When running the software and entering the default password, you are normally greeted with an error message saying "The Programmed Board not responding!" if there is no programmer attached. The software will continue to load once the error is acknowledged, and allow you to begin configuring pager settings and save/load .tbl configuration files.

  • ALA26B(USB).exe: The main program
  • csins.dat: The same exact installer of the program (setup.exe) but renamed with a .dat file extension (For uninstallation purposes?). File hashes match.
  • default.tbl: The default pager configuration settings which are loaded at startup
    • You can find the hand programming passcode in this file. The passcode is not encrypted or obscured in any context. The passcode is 4 bytes long and begins at hex address 0x37C. The bytes are directly written to memory, so for example if the passcode set is 1234, the bytes read in order will read as 0x01, 0x02, 0x03, 0x04.
  • inpout32.dll: Standard Windows driver for hardware access to serial ports
  • pager.dat: Unknown purpose. Apparently contains the software password AC5678 somewhere within. When removed or renamed and attempting to enter the password to unlock the software, it reports "No password table!Program will be end!". Same file hash as the pager.dat included with setup.exe.
  • PL2303_Prolific_DriverInstaller_10311.exe: Self explanitory. Appears to be a normal installer. Unknown if modified in any way, most likely not.
  • Uninstall.exe: Also self explanitory. Seems to be a standard Windows uninstaller.


Software Startup

Upon startup and entry of the software password, the program looks for a PL2303 Prolific based serial device attached to the computer. If found, the COM port is set in a registry key located in HKEY_LOCAL_MACHINE\HARDWARE\DEVICEMAP\SERIALCOMM, though it seems to want it on COM1?

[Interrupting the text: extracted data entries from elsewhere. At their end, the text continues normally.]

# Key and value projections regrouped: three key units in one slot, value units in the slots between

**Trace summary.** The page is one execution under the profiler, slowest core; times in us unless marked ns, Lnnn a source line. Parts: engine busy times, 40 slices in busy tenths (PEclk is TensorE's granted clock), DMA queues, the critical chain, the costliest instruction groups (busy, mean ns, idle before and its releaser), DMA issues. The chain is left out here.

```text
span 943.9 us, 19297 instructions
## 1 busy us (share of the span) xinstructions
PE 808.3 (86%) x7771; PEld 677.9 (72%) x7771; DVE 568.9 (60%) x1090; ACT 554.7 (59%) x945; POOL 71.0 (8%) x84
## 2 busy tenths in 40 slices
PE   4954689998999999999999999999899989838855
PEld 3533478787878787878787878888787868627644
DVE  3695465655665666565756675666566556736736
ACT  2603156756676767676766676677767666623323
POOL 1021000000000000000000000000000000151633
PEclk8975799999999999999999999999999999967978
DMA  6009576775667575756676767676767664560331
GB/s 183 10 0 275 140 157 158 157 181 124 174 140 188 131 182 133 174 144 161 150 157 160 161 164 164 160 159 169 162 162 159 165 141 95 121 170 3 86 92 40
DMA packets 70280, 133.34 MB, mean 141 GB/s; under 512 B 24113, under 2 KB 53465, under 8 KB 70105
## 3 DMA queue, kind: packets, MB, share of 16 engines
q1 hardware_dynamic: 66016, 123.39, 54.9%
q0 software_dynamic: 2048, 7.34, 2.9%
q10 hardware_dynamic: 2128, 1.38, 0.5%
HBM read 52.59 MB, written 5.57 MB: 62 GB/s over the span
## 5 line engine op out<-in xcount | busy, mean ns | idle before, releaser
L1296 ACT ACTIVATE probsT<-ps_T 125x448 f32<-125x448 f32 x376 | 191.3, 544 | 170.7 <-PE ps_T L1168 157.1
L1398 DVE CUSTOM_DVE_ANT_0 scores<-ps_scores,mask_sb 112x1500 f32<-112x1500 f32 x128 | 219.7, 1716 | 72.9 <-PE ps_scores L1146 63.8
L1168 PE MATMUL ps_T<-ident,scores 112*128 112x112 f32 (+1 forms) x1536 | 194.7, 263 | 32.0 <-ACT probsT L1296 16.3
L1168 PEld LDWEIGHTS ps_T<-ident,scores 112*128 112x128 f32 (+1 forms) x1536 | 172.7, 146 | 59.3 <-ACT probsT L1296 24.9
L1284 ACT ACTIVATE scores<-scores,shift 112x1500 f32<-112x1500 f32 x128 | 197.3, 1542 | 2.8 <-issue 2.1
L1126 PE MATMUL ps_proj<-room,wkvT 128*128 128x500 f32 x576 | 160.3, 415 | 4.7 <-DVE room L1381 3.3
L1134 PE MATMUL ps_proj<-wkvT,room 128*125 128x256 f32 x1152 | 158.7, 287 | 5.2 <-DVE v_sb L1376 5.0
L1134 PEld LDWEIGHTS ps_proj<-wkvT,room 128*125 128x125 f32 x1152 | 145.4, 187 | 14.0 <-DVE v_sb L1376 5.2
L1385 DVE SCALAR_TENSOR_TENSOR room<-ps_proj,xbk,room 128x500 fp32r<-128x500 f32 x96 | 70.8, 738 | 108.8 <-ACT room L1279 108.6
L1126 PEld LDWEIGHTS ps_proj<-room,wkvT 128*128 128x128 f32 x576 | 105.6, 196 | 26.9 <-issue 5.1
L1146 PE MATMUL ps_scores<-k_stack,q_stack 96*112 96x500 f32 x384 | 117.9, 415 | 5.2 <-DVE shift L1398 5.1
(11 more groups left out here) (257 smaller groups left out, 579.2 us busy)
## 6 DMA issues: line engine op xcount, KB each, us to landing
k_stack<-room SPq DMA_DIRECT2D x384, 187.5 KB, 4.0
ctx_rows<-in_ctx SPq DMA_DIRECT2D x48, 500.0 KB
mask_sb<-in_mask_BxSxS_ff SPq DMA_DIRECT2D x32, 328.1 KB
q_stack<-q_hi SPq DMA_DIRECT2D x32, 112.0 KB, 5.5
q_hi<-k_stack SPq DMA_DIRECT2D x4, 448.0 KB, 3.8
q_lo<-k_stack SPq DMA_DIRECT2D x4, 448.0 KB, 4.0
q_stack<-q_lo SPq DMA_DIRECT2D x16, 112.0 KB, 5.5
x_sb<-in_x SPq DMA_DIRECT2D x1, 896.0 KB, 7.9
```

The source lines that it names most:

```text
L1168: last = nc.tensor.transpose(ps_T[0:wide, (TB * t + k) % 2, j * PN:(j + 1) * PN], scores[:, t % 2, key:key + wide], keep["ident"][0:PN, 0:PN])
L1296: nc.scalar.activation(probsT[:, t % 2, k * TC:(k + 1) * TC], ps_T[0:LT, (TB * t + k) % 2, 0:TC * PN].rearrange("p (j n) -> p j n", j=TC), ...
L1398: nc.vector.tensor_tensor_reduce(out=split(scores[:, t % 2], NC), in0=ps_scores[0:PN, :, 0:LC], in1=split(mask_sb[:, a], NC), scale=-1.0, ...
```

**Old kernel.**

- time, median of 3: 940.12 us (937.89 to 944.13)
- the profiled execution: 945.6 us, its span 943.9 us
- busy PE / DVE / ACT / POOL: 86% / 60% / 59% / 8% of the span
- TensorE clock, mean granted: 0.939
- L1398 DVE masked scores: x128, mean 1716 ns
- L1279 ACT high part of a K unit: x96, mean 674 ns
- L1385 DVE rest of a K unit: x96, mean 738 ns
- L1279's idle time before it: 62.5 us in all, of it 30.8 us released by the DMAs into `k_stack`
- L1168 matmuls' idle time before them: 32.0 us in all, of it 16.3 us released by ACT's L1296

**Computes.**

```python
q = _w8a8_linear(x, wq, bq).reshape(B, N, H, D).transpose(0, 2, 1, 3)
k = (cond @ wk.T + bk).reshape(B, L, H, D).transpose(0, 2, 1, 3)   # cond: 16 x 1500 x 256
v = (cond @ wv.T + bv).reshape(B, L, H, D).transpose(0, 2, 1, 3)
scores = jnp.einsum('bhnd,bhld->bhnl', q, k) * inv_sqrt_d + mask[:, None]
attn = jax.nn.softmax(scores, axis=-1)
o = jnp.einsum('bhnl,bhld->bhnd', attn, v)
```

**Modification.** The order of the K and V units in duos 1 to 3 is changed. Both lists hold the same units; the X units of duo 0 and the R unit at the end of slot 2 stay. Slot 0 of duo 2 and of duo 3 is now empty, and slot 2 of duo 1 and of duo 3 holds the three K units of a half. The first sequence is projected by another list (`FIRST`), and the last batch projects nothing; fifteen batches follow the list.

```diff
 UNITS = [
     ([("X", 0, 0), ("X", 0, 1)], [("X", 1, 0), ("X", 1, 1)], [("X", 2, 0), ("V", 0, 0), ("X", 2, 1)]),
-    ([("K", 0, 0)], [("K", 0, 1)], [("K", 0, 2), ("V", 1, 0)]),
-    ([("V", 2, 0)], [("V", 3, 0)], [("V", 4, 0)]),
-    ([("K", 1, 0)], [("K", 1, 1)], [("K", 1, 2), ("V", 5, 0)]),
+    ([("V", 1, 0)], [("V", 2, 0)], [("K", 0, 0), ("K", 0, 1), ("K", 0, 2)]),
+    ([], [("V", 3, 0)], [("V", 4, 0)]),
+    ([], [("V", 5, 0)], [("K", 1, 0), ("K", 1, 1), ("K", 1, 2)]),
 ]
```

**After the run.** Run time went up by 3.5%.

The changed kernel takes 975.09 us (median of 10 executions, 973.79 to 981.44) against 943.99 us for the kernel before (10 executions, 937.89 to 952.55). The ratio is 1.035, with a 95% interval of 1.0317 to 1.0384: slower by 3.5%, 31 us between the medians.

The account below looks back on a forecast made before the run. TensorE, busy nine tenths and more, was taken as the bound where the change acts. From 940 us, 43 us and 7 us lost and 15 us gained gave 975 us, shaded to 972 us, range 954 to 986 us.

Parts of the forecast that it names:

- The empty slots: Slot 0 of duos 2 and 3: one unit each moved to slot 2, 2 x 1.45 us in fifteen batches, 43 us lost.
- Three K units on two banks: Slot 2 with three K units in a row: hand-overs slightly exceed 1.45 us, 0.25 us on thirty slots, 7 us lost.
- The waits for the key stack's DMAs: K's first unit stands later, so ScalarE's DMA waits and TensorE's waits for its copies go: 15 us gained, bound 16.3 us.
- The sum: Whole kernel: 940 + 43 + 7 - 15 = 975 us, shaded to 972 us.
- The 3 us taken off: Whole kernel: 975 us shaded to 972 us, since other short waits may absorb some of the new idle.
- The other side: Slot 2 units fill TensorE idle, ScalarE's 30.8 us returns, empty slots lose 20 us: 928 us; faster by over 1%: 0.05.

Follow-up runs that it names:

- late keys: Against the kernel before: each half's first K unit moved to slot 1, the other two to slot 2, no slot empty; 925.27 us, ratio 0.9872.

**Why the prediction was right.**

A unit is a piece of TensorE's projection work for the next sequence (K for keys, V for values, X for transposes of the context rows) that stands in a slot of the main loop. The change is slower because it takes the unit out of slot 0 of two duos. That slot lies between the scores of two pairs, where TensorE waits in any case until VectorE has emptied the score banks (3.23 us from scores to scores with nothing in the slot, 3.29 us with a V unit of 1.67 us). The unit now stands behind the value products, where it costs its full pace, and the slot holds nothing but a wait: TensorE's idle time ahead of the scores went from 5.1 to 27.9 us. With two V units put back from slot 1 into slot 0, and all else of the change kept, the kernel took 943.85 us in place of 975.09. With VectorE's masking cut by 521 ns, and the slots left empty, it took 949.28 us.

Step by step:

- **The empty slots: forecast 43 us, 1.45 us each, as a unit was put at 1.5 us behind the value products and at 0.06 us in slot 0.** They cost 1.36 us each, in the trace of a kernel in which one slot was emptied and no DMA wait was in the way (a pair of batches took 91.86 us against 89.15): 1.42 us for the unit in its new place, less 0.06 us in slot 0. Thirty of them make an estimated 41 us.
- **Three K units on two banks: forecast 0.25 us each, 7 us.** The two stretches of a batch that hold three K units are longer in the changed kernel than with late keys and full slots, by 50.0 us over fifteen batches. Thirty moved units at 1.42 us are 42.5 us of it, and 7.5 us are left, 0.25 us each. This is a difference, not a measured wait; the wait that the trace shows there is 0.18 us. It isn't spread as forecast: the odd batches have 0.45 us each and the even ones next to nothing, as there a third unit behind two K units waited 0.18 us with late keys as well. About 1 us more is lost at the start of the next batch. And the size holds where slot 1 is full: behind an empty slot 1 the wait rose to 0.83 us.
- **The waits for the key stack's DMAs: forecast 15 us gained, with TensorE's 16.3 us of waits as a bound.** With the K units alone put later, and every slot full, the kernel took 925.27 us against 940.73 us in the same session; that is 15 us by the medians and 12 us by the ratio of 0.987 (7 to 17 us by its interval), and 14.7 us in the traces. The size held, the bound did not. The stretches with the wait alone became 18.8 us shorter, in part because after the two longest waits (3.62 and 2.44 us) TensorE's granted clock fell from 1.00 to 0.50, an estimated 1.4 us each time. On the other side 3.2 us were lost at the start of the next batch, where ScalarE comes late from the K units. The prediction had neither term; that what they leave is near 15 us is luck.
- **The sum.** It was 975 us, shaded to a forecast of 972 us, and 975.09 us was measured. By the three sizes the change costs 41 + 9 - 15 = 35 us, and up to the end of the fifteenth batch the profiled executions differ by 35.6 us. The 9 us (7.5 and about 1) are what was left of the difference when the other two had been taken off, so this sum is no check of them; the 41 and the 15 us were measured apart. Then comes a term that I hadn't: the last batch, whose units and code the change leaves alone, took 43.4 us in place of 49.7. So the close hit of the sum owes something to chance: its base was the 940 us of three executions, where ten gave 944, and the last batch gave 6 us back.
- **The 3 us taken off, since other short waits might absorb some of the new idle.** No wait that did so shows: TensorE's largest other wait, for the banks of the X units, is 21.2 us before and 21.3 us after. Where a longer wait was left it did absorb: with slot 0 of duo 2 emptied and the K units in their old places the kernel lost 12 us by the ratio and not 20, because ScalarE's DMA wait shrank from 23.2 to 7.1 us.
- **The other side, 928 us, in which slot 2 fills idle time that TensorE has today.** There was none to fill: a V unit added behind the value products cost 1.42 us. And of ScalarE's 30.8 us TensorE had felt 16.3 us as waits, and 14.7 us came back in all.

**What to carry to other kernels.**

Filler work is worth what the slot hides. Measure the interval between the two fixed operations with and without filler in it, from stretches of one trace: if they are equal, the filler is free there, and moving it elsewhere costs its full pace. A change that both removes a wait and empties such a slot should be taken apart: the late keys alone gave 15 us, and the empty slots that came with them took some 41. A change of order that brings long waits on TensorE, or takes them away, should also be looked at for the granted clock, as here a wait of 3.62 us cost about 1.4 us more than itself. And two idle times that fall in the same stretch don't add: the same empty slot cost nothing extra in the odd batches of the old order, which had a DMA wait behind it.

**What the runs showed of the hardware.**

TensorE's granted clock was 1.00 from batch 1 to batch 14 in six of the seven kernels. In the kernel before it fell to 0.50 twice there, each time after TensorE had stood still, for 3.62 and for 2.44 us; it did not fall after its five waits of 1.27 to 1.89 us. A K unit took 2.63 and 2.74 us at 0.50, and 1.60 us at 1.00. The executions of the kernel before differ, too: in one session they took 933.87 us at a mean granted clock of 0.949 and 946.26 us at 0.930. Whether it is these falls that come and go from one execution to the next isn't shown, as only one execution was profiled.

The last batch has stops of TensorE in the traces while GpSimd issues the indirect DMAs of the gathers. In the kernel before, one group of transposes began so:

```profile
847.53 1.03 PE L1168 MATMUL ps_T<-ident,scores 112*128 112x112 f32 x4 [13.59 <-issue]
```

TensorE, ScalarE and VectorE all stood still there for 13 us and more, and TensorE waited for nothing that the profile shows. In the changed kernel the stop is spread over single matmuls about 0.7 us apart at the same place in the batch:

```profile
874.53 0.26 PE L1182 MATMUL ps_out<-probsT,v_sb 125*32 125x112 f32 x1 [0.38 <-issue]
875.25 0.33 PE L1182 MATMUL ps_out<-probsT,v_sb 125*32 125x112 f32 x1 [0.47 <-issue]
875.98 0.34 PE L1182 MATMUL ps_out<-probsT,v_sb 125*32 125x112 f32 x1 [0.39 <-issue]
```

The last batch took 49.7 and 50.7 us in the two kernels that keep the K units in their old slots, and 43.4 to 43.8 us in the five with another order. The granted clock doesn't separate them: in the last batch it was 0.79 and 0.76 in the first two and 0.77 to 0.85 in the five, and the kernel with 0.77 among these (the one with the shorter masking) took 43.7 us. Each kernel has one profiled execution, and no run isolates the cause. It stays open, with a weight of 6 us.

The software then outputs the following on the serial port (9600 8N1) before giving the "The Programmed Board not responding!" error:

GoldApollo5R Š

Which is the following in raw serial bytes

47 6f 6c 64 41 70 6f 6c 6c 6f 35 52 03 00 00 00 00 8a

I have tried replaying the same byte sequence in response, as well as sending just "Apollo" with no luck. My assumption is there must be some reply word sent by the programmer itself, similar to the DeLorme TripMate GPS which needs the word "ASTRAL" sent on it's RX pin to enable the GPS.


default.tbl

This file seems to be very similar to the contents of the pager EEPROM when dumped from a working unit. A large portion is ASCII text for the menus which can be customized using the software.



Caveats

  • Channel spacing seems to commonly be set to 25 kHz, making the common DAPNET frequency of 439.9875 MHz[9] unable to be set without an error message. The pager can be set to use 12.5 kHz channel spacing, but requires the programming software to accomplish. The easiest solution without software access is to choose a different frequency while minding the amateur satellite band (435 - 438 MHz)[10]
  • Currently, we do not know how to reset the hand programming password without a programmer. The passcode is clearly visible in the .tbl files, but not in any EEPROM dumps done thus far.